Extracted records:

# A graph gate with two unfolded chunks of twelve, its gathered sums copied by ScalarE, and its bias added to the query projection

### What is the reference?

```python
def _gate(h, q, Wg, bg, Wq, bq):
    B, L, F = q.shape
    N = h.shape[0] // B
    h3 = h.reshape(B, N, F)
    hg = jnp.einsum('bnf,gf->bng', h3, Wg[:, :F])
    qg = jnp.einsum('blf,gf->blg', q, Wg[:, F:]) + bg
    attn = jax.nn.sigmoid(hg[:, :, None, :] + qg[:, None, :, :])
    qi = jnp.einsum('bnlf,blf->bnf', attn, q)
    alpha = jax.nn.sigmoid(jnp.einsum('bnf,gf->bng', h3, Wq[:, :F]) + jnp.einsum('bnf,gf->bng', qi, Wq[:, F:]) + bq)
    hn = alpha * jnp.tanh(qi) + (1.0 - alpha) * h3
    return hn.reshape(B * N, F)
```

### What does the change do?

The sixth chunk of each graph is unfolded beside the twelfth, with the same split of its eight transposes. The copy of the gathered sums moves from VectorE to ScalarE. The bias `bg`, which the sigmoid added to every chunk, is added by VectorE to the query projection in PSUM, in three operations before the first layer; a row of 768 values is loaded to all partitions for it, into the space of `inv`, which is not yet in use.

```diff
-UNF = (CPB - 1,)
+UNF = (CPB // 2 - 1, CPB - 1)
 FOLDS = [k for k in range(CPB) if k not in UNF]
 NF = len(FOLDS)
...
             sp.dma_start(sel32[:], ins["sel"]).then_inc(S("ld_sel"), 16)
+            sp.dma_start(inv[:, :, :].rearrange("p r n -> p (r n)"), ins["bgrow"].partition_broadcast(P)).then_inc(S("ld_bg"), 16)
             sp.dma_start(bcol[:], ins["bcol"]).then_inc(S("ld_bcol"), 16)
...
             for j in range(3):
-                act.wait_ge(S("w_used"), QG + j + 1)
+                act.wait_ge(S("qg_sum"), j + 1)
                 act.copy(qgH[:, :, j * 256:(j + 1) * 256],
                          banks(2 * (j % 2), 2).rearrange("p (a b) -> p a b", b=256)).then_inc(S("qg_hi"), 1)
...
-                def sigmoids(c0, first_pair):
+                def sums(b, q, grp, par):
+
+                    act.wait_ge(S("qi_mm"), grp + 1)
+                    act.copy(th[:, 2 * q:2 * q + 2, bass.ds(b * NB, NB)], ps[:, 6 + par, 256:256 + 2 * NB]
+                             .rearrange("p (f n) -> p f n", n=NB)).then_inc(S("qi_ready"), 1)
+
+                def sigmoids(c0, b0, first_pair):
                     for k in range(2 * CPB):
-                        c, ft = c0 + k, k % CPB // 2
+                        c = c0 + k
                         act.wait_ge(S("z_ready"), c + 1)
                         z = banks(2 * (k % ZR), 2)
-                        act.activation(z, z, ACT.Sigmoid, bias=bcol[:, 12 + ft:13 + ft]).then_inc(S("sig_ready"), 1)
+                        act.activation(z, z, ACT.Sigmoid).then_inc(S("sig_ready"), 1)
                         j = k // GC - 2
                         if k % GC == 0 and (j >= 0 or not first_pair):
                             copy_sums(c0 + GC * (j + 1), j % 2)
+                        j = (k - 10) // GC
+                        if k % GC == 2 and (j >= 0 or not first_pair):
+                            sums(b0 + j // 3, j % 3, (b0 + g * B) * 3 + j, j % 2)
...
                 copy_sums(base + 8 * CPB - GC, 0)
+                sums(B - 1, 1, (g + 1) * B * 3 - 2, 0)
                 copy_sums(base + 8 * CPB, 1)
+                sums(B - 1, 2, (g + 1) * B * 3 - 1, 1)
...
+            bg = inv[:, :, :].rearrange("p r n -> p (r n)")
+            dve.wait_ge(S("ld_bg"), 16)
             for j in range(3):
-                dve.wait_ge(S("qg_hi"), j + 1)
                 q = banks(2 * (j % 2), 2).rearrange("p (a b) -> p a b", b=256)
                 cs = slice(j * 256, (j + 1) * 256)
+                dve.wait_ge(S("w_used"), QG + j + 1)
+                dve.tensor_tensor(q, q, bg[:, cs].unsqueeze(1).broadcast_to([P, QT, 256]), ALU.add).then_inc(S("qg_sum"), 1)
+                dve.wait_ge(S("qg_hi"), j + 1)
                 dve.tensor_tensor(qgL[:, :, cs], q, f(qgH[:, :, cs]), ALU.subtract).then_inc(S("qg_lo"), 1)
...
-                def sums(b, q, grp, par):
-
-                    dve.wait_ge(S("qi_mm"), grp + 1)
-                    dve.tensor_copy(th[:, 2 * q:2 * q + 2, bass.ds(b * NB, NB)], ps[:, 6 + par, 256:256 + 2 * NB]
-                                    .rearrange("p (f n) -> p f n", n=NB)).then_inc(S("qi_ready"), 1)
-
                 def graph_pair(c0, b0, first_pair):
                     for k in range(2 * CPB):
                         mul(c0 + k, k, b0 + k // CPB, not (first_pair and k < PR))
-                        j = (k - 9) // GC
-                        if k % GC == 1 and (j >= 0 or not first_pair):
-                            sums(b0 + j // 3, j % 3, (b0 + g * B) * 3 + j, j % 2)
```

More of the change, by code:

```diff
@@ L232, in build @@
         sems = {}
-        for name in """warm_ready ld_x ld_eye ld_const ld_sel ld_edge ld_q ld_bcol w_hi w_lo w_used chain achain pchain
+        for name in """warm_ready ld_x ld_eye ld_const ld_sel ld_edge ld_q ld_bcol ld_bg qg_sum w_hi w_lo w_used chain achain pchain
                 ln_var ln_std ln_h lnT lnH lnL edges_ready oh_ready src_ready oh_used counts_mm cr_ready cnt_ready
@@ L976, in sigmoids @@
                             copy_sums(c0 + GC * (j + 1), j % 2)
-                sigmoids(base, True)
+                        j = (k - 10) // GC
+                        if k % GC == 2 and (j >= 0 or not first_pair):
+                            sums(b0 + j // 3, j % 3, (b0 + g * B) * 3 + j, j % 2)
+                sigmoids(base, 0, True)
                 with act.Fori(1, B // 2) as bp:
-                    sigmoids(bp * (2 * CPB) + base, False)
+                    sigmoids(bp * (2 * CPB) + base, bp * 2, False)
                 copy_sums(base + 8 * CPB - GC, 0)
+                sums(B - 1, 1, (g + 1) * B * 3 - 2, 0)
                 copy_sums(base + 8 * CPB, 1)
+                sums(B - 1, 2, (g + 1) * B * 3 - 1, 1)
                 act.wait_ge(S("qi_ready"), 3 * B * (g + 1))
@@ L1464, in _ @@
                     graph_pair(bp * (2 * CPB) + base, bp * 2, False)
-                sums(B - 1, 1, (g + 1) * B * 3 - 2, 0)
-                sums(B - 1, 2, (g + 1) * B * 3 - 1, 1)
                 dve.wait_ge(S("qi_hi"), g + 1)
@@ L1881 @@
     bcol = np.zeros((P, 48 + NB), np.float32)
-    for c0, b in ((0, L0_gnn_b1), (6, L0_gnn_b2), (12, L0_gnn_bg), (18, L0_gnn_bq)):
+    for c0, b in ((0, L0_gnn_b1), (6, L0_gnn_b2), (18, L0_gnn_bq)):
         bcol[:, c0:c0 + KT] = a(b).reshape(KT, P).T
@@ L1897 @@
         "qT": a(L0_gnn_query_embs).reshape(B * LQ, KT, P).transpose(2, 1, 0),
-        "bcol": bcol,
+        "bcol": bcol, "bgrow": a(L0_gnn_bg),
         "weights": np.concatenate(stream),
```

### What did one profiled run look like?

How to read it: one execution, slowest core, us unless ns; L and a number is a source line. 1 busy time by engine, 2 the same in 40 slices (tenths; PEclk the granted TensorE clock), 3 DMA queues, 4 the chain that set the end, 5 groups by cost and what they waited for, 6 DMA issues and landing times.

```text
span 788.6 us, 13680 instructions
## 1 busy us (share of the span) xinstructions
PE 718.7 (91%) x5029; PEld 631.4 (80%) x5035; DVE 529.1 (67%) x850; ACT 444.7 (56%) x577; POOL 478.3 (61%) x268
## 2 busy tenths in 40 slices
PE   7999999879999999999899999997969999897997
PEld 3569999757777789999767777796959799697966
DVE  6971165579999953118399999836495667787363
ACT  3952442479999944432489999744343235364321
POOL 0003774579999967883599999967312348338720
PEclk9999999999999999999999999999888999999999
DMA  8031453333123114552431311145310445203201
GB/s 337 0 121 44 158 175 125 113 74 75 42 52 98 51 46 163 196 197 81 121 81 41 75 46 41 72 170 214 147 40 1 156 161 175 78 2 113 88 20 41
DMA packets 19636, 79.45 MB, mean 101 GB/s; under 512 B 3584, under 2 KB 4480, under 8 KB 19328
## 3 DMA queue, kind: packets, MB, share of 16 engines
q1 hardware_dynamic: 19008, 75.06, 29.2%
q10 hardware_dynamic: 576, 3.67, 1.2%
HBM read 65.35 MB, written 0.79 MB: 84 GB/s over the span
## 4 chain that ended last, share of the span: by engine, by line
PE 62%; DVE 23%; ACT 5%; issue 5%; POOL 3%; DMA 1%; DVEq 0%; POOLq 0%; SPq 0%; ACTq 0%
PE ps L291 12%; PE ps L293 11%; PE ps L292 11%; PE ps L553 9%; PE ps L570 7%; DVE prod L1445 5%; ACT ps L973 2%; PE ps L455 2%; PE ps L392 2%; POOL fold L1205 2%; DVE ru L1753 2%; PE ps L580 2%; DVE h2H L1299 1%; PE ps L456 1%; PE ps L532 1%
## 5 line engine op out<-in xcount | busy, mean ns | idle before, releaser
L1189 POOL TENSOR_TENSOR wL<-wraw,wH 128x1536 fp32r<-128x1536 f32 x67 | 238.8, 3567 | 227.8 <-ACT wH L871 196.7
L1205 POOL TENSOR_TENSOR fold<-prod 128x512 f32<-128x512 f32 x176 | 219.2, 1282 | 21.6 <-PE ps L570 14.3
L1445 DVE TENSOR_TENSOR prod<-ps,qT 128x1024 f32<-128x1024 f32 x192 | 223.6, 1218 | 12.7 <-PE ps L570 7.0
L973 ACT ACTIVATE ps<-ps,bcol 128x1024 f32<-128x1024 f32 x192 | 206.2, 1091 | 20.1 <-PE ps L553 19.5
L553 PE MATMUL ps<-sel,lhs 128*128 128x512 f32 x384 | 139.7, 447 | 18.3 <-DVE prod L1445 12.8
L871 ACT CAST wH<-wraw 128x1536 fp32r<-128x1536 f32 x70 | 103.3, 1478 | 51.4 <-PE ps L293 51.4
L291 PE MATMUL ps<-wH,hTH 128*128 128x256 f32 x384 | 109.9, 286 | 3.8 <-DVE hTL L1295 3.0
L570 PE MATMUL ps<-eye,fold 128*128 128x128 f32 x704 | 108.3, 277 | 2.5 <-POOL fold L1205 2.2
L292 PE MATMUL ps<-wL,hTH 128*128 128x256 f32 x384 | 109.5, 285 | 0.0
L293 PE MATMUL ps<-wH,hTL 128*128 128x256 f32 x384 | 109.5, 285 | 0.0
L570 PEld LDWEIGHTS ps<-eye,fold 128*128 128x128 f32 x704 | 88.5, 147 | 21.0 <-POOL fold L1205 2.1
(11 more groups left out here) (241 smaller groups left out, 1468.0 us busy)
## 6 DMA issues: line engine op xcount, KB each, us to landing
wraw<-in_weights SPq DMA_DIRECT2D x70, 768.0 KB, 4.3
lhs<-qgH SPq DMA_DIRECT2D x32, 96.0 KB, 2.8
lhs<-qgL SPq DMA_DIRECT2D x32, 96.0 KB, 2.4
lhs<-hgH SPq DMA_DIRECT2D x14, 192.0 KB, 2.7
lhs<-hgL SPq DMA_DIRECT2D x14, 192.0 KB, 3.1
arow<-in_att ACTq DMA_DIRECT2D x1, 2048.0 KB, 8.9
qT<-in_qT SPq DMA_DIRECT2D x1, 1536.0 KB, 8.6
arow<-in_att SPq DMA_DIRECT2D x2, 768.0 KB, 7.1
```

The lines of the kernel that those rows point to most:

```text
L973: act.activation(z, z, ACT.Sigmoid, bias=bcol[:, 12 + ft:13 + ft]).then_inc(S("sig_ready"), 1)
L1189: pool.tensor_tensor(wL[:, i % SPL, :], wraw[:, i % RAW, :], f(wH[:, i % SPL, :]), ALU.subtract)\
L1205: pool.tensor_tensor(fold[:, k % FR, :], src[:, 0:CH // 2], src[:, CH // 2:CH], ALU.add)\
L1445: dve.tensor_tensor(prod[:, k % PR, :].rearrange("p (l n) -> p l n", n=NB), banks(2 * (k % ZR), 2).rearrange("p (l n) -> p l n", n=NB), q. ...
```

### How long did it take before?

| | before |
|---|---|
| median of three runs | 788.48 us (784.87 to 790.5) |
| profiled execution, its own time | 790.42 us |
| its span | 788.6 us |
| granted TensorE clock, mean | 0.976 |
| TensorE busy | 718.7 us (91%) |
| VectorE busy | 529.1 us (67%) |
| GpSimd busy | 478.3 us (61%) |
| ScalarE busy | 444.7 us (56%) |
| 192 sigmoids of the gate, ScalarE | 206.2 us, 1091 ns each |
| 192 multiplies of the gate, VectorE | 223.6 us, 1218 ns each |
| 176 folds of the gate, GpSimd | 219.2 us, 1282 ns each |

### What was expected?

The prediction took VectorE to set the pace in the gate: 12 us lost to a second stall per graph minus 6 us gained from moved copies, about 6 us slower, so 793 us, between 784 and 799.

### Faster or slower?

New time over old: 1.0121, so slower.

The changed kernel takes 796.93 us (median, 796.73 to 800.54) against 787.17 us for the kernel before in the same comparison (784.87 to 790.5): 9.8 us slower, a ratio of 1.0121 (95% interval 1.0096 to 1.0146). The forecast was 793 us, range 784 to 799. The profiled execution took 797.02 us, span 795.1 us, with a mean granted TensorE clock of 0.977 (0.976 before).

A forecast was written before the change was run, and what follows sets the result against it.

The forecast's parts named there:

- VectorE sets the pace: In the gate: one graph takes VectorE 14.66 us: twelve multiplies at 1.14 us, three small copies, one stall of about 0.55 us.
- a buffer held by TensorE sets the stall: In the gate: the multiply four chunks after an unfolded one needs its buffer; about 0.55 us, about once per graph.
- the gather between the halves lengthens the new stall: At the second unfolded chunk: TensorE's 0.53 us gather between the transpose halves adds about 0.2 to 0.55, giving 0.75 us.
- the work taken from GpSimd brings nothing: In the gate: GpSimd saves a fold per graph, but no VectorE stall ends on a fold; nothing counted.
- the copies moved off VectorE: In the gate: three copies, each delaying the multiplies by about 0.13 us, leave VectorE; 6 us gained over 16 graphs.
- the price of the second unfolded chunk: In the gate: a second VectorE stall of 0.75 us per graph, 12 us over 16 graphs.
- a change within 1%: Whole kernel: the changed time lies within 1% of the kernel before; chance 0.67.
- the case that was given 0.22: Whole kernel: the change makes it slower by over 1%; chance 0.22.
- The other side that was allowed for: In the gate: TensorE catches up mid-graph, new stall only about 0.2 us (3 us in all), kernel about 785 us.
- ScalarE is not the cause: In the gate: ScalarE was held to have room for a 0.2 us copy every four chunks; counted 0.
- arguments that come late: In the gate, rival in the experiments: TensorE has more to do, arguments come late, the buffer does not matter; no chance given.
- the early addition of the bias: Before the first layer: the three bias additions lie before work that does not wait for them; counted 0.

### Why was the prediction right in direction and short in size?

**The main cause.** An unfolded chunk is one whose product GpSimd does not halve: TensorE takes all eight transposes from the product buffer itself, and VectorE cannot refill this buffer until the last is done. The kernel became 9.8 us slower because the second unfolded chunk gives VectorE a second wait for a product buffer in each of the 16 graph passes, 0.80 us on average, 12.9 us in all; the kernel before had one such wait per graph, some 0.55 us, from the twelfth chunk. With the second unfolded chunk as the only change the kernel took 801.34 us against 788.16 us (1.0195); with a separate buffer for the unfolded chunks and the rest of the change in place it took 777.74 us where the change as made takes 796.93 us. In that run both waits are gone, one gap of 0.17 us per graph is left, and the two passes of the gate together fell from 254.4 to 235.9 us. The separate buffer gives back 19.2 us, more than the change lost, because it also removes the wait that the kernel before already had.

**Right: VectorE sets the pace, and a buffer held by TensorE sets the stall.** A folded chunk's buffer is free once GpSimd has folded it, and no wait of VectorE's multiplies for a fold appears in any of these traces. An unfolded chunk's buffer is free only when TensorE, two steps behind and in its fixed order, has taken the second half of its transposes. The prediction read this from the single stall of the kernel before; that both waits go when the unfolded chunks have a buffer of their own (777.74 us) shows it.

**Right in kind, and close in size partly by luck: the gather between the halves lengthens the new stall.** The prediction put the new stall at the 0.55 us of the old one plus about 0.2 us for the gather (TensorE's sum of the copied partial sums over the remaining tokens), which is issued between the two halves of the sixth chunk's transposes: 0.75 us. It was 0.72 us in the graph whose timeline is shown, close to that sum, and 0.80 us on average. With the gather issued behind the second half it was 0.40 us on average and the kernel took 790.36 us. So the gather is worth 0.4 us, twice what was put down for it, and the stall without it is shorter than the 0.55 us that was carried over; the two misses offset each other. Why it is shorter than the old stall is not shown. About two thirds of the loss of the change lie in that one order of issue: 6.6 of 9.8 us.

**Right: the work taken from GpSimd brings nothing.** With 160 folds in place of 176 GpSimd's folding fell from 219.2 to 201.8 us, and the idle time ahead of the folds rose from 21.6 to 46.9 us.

### WHAT THE TASK ASKS
Which lines above hold the string "bgrow"? Copy every one of them.

### OUTPUT FOR THIS TASK
+            sp.dma_start(inv[:, :, :].rearrange("p r n -> p (r n)"), ins["bgrow"].partition_broadcast(P)).then_inc(S("ld_bg"), 16)
+        "bcol": bcol, "bgrow": a(L0_gnn_bg),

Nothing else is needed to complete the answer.